さすらいの女神(ディーバ)たち : 映画評論・批評
2011年8月30日更新
2011年9月24日よりシネスイッチ銀座ほかにてロードショー
生々しい息遣いとともに女性の輝きをとらえた人生賛歌
マチュー・アマルリックがこれほど大胆かつ繊細な演出力をもった映画監督であったことを知って驚きを禁じ得ない。彼が演じるのは<ニュー・バーレスク>と呼ばれるアメリカ人ダンサーたちを率いる座長ジョアキム。カリスマ的な人気を誇った元TVプロデューサーだが、不祥事で業界追放の憂き目に……。フランス各地を巡業しながらも、彼の宿願は、パリ公演によって凱旋を果たすことにあるらしい。しかし、その目論見はあえなく潰え去り、茫然自失のままに、漂泊するように旅を続ける。
かつてのフェリーニ作品を彷彿とさせる豊満で巨大なダンサーたちが愛嬌たっぷりに舞台で踊るさまが、なんともチャーミングだ。彼女たちはみな、ケバケバしいメイクを施し、贅肉がついた肌からは艶やかさもとうに失われ、下腹部のたるみ、シミ、疲弊の跡をはっきりと刻み込んでいるものの、ひとたびスポットライトを浴びた瞬間、その肉体そのものが眩いばかりに躍動し、輝きを放つのは魔法を見るようである。
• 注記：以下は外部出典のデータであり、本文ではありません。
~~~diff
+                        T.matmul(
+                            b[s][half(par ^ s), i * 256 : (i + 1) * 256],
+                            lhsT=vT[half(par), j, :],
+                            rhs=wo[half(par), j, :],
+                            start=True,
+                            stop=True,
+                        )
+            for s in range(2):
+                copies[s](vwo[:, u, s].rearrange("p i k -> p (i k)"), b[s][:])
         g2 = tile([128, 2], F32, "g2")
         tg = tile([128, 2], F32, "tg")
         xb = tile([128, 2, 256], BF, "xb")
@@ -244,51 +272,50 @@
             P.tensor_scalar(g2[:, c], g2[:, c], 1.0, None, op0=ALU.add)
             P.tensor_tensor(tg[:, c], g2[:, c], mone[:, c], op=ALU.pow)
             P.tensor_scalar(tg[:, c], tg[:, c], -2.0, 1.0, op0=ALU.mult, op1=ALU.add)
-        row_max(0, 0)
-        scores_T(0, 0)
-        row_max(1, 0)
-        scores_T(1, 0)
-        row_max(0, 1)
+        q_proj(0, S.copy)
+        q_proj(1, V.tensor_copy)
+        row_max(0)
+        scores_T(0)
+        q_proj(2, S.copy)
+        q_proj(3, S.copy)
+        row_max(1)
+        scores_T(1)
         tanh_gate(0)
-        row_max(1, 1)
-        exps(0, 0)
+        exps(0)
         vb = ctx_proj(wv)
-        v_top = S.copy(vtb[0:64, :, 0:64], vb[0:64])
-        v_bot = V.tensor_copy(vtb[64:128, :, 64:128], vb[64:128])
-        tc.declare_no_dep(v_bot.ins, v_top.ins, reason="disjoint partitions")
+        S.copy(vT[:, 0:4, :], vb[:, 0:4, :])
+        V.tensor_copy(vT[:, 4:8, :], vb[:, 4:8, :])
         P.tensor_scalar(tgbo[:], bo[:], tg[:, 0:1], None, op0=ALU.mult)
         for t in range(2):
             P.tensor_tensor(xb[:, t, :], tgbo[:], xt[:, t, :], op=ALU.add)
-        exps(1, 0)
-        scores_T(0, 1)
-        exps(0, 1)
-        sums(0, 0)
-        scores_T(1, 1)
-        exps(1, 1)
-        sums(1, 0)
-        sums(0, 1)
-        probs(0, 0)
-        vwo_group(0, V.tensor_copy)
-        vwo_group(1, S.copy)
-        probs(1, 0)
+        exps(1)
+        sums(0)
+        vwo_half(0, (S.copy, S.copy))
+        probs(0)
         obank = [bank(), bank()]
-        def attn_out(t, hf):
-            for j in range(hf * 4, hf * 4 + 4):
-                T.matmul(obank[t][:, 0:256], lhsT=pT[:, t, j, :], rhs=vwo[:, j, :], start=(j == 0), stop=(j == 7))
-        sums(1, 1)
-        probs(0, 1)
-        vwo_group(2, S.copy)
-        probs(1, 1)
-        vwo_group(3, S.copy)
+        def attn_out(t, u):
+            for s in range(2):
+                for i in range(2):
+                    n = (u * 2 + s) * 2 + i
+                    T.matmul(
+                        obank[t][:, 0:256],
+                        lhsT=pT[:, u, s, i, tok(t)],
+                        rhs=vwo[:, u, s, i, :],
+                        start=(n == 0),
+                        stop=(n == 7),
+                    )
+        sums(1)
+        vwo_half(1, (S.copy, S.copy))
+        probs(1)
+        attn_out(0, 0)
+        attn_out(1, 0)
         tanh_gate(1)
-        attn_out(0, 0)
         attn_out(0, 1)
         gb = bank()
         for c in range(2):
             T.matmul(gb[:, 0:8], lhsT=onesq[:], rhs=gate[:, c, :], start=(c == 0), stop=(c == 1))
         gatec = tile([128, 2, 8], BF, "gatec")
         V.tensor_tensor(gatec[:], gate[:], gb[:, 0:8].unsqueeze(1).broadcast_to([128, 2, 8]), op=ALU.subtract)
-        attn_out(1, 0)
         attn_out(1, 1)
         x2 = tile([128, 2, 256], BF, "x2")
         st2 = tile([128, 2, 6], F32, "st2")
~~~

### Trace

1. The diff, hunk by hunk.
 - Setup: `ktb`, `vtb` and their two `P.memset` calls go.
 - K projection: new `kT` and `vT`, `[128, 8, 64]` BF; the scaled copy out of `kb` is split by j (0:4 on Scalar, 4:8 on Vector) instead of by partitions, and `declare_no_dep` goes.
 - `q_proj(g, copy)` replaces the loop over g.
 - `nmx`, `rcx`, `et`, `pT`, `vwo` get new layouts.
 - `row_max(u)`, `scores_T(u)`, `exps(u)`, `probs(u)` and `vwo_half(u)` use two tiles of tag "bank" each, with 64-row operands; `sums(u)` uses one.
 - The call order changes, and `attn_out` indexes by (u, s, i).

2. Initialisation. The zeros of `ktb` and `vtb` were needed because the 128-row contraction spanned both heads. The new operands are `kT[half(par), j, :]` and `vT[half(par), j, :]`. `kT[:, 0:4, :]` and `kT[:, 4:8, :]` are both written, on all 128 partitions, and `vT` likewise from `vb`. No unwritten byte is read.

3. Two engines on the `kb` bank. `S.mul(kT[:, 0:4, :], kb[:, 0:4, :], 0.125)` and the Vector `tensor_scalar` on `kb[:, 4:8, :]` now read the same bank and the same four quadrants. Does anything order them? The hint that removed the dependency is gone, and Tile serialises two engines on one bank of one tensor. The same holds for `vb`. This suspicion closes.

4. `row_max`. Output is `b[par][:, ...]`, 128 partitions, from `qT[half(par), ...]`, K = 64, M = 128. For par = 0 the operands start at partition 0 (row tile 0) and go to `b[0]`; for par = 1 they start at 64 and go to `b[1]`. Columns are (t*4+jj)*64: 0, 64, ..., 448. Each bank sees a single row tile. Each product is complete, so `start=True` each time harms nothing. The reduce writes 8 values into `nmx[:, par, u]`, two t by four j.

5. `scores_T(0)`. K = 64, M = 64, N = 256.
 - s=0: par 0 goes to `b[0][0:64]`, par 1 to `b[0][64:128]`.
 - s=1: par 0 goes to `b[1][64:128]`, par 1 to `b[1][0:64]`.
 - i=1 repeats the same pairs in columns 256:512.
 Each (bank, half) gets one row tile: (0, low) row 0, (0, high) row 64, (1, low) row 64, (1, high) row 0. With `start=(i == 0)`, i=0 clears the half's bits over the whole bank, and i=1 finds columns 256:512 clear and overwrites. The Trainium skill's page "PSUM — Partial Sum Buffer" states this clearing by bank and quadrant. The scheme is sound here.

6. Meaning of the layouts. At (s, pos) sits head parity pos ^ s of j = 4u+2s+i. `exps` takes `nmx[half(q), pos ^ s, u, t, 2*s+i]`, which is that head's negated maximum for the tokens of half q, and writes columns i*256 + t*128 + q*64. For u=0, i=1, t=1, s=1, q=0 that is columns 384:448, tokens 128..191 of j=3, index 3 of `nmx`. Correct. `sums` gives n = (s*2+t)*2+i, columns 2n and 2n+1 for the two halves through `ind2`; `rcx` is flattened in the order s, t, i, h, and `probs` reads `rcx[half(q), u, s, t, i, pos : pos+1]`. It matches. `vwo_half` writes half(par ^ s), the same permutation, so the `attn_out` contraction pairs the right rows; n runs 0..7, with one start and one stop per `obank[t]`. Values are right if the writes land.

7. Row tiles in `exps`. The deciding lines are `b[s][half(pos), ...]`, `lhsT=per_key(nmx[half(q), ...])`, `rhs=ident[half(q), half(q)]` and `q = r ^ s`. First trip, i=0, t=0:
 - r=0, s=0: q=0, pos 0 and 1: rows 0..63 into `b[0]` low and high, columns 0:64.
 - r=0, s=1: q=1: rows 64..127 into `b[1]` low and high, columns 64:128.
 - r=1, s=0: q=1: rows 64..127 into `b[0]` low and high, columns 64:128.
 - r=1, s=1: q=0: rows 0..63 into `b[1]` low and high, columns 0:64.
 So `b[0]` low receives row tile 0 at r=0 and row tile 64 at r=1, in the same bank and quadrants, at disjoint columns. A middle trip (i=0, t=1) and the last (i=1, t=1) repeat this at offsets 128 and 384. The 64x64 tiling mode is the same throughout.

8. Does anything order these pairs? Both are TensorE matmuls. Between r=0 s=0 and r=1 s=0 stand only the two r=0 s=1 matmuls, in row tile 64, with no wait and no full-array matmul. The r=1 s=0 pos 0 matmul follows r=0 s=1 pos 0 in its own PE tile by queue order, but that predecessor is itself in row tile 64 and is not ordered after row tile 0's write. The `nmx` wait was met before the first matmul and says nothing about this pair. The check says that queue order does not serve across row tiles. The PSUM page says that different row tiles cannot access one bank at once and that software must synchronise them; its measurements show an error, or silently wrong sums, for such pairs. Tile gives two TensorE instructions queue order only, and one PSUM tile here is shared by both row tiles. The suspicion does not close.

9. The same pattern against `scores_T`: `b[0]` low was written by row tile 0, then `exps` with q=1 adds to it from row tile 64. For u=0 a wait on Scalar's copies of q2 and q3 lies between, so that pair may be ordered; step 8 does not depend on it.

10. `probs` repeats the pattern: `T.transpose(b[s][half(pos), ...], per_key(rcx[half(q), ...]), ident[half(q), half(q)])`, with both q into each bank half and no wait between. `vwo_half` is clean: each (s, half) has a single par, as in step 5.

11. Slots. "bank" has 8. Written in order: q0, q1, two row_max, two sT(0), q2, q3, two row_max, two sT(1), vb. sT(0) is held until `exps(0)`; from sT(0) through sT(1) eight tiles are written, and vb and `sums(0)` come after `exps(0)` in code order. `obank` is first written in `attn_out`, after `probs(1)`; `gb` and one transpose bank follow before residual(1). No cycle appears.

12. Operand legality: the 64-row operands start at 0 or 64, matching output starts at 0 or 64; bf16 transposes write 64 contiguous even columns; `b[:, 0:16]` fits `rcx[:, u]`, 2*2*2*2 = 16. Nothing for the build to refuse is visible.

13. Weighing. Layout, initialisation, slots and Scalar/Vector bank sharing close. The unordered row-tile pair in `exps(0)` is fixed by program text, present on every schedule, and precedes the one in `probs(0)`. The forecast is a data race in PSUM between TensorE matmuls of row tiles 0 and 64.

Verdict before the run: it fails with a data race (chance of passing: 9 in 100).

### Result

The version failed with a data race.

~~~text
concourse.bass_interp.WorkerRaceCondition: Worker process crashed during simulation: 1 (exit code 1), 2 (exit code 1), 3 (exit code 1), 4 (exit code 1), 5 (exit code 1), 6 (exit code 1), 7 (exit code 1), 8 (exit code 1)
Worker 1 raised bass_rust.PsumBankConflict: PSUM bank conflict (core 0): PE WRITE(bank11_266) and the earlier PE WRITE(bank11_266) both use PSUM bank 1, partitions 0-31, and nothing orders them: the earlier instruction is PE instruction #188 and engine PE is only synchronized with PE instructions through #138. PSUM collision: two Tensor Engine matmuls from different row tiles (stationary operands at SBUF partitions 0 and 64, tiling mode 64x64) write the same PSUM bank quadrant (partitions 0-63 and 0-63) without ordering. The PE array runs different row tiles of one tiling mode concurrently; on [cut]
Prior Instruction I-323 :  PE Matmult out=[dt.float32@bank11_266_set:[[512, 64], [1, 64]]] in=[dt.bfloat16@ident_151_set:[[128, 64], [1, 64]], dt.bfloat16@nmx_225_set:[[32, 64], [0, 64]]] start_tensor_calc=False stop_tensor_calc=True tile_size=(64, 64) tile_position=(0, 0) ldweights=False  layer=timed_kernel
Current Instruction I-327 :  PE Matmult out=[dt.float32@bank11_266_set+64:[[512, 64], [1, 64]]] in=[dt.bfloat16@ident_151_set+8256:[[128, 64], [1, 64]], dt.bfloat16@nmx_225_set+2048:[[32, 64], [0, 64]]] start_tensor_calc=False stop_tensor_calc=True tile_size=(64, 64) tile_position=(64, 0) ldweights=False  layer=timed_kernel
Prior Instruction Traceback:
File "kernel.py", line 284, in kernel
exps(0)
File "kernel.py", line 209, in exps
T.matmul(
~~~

一方、バックステージでは、異郷でのよるべなさ、性の渇きを抱え込む彼女たちの孤独な心象もさりげなく点描され、印象深い。アマルリックは、ほとんど演技経験がなかった彼女たちと親密な共犯関係を結ぶことで、女そのもののリアルで生々しい息遣いを画面から立ち昇らせるのだ。そういえば、ジョアキムが口説くガソリンスタンドの受付も、手酷い仕打ちをした入院しているディレクターも、この映画に登場する女性たちはすべて滋味深いエロスをたたえている。